23. Un kit para detectar la presencia de una célula cancerosa CD22+ en una muestra biológica, comprendiendo dicho kit:

(a) un recipiente; y (b) un anticuerpo anti-CD22 con una cadena ligera variable (VL) que tiene la secuencia de la cadena VL del anticuerpo RFB4 de la Figura 1 y una cadena pesada variable (VH) que tiene la secuencia de la cadena VH del anticuerpo RFB4 de la Figura 1, siempre que los restos 104, 105 y 106 de CDR3 de la cadena VH de dicho anticuerpo anti-CD22 sean remplazados por una secuencia de aminoácidos seleccionada del grupo que consiste en THW, YNW, TTW y STY, cuyo anticuerpo está fusionado o conjugado con una marca detectable.

24. Un kit de la reivindicación 23, donde dicho anticuerpo se selecciona del grupo que consiste en un scFv, un dsFv, un Fab, y un F(ab')2.
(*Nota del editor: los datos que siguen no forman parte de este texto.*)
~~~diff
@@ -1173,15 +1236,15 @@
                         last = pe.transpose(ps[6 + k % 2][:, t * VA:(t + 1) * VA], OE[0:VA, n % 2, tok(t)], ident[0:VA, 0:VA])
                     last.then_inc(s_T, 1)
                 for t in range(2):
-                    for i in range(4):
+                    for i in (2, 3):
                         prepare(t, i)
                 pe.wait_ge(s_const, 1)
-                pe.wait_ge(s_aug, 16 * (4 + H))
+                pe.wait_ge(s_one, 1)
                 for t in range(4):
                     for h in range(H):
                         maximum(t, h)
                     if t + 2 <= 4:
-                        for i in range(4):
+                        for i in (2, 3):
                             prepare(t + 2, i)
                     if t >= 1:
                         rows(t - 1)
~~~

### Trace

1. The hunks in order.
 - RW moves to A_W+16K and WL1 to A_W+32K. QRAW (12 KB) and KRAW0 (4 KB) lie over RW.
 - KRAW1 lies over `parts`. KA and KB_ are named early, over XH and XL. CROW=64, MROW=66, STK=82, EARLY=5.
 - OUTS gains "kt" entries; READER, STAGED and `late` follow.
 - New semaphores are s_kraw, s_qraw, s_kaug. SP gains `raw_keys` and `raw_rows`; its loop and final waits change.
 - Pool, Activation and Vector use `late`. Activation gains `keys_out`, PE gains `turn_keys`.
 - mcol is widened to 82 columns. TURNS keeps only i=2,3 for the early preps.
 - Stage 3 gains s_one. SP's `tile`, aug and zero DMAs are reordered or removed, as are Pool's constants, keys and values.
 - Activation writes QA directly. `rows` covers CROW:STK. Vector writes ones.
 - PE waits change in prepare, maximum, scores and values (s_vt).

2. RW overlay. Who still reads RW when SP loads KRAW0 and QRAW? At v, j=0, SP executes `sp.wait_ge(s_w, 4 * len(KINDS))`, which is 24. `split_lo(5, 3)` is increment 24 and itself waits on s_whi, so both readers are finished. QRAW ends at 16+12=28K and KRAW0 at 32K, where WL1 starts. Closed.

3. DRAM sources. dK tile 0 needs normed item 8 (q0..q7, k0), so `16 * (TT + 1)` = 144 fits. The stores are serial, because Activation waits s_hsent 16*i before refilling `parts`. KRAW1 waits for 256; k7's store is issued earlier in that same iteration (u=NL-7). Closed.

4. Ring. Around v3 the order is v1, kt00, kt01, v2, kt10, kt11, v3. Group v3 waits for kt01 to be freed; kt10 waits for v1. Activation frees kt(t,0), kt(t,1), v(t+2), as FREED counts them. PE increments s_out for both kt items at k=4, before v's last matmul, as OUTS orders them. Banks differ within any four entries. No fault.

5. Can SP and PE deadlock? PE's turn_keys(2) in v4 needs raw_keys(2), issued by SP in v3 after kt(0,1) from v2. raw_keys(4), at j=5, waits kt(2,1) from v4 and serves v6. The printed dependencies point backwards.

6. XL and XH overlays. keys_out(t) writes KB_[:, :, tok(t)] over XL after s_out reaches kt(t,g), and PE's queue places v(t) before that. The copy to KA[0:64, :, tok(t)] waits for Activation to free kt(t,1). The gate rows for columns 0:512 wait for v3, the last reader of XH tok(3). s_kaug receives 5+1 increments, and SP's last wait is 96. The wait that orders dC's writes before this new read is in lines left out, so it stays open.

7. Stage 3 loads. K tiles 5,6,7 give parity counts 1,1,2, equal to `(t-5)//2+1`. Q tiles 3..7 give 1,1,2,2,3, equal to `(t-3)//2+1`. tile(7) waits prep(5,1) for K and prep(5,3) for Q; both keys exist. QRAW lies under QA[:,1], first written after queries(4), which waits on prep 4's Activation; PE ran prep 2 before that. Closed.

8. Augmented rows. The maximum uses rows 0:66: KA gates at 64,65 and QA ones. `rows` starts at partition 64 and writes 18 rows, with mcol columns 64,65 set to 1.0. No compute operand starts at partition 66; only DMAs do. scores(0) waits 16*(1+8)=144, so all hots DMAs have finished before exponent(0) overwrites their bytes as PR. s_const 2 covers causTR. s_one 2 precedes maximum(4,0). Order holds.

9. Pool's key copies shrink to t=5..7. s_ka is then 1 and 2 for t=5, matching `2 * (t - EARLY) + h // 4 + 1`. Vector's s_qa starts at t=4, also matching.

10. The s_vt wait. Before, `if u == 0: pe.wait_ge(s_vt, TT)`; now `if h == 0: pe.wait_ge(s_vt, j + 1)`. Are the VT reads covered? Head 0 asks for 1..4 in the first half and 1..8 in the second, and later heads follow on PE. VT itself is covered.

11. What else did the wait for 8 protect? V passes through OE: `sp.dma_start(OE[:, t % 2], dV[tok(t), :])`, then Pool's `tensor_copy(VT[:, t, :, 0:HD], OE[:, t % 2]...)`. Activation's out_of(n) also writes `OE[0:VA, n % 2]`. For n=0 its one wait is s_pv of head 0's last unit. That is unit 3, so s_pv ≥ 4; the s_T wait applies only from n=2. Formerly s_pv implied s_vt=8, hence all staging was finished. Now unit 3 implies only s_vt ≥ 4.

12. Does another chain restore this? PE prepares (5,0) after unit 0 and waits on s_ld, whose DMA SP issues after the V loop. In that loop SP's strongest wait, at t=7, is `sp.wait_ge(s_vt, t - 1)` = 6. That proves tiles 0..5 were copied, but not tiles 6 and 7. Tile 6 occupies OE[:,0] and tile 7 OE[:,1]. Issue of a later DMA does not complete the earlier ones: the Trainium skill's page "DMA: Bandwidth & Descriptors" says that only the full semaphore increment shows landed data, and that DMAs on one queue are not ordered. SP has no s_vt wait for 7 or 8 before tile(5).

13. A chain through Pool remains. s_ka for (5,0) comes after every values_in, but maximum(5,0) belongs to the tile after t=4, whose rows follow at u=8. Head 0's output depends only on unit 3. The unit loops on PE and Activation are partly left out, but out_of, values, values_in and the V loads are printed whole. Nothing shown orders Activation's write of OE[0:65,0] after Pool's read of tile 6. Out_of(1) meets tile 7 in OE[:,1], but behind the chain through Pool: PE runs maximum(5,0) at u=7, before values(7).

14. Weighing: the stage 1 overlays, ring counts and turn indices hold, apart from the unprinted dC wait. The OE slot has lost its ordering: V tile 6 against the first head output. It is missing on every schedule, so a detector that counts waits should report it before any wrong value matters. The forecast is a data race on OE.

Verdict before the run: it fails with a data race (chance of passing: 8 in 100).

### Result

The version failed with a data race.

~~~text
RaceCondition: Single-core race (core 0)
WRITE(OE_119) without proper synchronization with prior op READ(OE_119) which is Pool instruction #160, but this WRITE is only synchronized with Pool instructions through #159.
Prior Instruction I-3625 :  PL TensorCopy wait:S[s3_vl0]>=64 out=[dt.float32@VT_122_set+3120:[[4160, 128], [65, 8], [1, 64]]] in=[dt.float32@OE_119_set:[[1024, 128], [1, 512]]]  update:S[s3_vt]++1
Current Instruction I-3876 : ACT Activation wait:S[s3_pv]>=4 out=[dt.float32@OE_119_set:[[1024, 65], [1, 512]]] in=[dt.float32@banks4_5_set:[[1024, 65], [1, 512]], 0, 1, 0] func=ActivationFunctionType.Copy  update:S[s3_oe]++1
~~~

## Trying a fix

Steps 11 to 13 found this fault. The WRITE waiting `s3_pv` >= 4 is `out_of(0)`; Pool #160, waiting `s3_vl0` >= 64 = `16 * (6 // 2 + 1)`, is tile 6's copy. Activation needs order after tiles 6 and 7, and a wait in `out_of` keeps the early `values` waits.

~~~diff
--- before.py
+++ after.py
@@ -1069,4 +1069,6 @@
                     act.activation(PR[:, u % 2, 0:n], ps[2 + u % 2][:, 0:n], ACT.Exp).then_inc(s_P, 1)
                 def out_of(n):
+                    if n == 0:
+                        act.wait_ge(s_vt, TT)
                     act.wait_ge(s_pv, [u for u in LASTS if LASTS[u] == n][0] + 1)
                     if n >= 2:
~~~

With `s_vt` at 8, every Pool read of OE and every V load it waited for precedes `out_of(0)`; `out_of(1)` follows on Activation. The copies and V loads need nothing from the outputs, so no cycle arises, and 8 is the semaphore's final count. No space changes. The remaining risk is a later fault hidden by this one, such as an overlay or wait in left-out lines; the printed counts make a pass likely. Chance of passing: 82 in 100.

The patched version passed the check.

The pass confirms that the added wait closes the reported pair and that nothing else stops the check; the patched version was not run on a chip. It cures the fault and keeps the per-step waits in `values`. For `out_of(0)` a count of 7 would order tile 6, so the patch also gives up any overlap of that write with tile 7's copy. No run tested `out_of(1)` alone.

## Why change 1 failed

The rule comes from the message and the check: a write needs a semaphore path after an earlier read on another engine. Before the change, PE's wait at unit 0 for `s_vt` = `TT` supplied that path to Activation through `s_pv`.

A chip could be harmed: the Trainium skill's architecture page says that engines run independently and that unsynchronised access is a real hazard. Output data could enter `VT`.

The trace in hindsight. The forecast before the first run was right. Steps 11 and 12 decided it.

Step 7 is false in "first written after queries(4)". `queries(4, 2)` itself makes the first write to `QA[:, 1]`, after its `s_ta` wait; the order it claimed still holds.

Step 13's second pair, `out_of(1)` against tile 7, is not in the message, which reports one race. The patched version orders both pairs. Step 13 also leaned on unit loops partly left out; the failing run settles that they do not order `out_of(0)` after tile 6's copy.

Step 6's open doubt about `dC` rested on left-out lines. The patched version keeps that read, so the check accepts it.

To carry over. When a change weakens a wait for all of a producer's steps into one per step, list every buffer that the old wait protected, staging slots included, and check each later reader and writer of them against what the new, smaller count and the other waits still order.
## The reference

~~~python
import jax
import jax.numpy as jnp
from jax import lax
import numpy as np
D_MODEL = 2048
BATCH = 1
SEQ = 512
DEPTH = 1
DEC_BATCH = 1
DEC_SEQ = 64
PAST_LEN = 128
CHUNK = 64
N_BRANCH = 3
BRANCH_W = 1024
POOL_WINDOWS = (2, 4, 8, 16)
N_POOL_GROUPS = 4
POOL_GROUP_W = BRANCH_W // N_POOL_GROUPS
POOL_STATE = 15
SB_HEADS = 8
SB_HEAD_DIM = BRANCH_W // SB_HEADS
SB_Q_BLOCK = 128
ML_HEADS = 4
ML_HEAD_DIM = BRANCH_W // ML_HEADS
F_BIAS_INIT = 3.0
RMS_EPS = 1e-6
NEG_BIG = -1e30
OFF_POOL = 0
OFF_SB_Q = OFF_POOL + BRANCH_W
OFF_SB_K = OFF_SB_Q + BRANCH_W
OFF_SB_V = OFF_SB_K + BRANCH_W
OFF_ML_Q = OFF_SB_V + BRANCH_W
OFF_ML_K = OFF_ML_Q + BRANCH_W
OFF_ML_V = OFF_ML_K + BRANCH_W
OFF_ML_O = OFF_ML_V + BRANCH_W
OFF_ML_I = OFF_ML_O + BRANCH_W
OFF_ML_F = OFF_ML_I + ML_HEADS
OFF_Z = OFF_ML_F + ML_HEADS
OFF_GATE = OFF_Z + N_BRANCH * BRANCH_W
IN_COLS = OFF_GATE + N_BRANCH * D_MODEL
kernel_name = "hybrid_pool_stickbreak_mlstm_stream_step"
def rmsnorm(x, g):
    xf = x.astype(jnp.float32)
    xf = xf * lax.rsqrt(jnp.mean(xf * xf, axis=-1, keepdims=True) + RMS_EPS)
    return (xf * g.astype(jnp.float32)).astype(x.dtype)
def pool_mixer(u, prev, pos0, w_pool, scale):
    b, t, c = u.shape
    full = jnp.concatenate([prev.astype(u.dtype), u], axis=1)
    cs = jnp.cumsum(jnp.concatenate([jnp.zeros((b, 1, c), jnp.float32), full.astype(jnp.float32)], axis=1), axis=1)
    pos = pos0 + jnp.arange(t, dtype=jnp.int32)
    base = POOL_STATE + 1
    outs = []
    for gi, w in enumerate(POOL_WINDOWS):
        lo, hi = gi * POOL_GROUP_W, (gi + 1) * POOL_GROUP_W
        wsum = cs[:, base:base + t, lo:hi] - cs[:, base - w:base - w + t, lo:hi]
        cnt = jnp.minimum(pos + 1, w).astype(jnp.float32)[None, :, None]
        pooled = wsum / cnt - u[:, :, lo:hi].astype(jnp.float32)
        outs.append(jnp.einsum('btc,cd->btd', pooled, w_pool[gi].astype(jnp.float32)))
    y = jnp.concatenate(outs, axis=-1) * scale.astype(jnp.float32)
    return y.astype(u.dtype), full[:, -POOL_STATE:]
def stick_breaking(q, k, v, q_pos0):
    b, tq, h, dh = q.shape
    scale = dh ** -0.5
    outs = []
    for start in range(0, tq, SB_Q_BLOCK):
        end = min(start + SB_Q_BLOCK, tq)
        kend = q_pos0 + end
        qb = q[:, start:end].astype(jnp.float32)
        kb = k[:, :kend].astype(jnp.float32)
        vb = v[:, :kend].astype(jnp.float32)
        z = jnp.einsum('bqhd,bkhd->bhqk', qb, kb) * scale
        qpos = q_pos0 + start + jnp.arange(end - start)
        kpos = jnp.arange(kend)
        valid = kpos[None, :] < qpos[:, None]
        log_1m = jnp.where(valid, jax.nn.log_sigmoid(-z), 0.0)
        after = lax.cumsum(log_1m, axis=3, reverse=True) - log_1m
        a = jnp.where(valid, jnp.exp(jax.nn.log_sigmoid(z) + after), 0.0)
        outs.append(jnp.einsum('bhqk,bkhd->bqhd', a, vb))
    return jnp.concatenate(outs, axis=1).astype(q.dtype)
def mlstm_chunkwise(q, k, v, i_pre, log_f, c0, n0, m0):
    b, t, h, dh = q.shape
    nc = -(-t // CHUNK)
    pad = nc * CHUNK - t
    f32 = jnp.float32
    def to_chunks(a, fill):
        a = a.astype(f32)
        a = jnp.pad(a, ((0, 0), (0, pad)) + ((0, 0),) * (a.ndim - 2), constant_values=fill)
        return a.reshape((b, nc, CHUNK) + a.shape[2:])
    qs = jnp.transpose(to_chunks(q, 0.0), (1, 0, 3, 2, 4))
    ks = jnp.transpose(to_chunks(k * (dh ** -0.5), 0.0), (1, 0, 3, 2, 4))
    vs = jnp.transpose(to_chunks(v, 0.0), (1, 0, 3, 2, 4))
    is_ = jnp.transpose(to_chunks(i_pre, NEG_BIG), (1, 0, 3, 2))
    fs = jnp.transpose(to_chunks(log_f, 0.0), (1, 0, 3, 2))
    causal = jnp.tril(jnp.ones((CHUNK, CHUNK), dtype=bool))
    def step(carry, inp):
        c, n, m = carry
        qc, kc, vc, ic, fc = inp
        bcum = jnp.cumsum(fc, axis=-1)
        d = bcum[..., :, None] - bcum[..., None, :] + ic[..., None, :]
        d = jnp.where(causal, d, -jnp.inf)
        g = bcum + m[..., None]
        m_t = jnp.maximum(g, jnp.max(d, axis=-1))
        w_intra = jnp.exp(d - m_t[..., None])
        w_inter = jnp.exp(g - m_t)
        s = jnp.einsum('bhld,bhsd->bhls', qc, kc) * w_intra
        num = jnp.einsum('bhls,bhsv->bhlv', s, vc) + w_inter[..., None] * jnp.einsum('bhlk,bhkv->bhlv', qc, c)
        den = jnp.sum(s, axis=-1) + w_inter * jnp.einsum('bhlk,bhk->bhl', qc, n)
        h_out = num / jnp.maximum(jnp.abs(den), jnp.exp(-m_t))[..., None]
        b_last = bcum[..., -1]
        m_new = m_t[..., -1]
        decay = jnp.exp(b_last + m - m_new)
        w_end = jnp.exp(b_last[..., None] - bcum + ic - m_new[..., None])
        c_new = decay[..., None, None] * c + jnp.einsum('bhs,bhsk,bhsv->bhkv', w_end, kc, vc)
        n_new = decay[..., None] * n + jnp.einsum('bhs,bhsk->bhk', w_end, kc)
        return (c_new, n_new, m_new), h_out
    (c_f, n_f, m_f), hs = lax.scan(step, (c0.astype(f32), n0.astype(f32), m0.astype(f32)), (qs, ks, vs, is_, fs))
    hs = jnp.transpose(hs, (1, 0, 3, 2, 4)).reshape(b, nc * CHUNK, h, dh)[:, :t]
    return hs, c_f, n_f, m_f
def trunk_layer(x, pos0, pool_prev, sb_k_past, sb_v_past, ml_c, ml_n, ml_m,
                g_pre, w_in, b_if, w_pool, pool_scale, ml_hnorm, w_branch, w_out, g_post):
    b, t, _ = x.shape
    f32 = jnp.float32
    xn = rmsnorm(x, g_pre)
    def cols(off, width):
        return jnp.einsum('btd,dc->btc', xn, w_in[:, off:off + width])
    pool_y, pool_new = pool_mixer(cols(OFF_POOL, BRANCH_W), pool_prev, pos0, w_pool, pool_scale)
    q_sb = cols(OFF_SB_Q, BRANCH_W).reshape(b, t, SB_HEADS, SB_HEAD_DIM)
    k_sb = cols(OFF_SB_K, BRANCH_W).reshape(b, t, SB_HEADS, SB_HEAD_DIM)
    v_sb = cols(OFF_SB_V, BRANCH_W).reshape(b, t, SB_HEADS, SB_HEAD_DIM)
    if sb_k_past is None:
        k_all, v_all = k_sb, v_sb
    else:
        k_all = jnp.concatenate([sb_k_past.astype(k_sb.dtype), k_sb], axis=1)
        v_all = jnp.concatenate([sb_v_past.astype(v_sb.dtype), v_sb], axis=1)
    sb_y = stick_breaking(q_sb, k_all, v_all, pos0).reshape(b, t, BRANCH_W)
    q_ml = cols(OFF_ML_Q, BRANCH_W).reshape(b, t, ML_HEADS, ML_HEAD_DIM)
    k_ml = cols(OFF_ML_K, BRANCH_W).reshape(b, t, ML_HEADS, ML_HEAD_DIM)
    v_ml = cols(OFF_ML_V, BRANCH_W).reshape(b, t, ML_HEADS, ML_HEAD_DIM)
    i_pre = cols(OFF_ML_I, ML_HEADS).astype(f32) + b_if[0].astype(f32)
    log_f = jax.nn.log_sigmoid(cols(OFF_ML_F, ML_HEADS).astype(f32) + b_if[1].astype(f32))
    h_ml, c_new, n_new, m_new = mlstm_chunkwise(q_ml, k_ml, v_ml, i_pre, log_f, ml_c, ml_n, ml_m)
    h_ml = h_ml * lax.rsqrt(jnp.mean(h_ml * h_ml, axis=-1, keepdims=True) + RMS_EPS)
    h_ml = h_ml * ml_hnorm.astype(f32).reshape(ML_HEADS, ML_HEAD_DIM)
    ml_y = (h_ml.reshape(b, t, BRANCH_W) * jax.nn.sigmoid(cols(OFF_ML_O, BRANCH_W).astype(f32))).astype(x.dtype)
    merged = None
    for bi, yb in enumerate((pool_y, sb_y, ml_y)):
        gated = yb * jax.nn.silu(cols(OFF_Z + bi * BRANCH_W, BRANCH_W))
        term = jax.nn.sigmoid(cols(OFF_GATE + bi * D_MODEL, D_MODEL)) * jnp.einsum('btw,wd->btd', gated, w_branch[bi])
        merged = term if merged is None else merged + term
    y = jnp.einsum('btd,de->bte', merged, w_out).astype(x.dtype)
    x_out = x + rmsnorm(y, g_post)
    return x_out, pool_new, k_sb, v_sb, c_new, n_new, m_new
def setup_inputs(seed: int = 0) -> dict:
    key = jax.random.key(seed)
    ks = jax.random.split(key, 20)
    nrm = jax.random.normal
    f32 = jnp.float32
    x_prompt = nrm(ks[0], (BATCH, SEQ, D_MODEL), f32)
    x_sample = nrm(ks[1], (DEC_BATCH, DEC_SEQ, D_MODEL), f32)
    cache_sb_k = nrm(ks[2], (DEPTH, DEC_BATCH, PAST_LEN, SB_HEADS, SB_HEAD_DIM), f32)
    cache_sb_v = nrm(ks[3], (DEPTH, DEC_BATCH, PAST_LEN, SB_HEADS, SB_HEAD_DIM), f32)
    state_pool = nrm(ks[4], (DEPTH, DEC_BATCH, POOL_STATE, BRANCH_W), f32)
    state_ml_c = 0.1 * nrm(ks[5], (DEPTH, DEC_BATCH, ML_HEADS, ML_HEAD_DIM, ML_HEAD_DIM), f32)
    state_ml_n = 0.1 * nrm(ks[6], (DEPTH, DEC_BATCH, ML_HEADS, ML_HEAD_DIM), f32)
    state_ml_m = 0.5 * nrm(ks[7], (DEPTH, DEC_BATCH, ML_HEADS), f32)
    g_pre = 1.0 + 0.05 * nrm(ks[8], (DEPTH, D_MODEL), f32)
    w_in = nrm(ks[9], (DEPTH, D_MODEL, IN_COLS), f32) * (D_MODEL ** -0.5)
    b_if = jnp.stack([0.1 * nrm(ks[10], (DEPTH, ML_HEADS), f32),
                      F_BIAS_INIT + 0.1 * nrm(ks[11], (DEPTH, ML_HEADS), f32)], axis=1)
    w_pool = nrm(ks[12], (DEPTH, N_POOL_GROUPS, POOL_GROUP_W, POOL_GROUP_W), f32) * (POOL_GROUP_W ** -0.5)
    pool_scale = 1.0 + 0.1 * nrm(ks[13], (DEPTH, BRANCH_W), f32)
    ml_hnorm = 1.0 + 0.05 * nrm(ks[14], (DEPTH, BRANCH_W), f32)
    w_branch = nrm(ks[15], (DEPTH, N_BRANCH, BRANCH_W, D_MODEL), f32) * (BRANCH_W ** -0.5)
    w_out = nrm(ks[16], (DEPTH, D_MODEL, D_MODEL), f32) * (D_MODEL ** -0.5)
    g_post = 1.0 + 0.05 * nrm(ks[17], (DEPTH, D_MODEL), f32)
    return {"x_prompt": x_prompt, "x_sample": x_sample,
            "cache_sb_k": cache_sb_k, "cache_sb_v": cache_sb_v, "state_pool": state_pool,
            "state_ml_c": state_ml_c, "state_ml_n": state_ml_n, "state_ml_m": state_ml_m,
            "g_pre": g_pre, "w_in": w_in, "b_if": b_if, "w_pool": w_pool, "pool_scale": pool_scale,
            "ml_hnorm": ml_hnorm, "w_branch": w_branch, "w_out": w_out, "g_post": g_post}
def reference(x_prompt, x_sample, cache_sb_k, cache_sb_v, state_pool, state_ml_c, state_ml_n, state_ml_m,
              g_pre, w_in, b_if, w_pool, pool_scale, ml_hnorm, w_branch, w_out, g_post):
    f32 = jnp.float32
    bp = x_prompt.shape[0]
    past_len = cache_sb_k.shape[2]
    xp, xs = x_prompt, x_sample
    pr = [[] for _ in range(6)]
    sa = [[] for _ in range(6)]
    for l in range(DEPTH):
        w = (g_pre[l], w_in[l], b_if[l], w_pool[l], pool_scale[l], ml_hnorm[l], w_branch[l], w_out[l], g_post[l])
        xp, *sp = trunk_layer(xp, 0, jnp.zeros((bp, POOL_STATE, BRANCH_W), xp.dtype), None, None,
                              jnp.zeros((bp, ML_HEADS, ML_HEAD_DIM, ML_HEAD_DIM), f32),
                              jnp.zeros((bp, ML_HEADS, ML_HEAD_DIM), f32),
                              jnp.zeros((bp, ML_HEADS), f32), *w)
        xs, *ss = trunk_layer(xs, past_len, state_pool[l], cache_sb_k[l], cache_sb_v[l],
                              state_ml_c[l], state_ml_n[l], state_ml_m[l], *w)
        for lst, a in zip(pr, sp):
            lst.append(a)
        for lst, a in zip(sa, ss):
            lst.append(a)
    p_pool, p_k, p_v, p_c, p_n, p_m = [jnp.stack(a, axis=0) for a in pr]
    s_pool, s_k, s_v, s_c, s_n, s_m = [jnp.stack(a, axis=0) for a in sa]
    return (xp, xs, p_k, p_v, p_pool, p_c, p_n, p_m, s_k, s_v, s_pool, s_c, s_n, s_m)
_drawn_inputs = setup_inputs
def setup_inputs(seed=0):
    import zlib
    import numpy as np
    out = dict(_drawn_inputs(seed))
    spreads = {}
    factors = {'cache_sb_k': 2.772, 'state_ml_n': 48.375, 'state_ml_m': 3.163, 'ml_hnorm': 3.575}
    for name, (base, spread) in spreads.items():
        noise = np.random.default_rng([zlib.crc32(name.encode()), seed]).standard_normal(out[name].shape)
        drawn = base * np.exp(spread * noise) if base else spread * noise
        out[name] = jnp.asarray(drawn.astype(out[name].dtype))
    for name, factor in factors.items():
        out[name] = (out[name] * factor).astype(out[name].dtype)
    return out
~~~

25. Un método de inhibición del crecimiento de una célula cancerosa CD22+ poniendo en contacto dicha célula in vitro con un anticuerpo anti-CD22 de acuerdo con una cualquiera de las reivindicaciones 1 a 4, donde el anticuerpo está fusionado o conjugado con una citotoxina, cuya citotoxina inhibe el crecimiento de dicha célula.

26. Un anticuerpo de acuerdo con una cualquiera de las reivindicaciones 1 a 4 o una composición de acuerdo con una cualquiera de las reivindicaciones 5 a 12, para su uso en un método para inhibir el crecimiento de una célula cancerosa CD22+.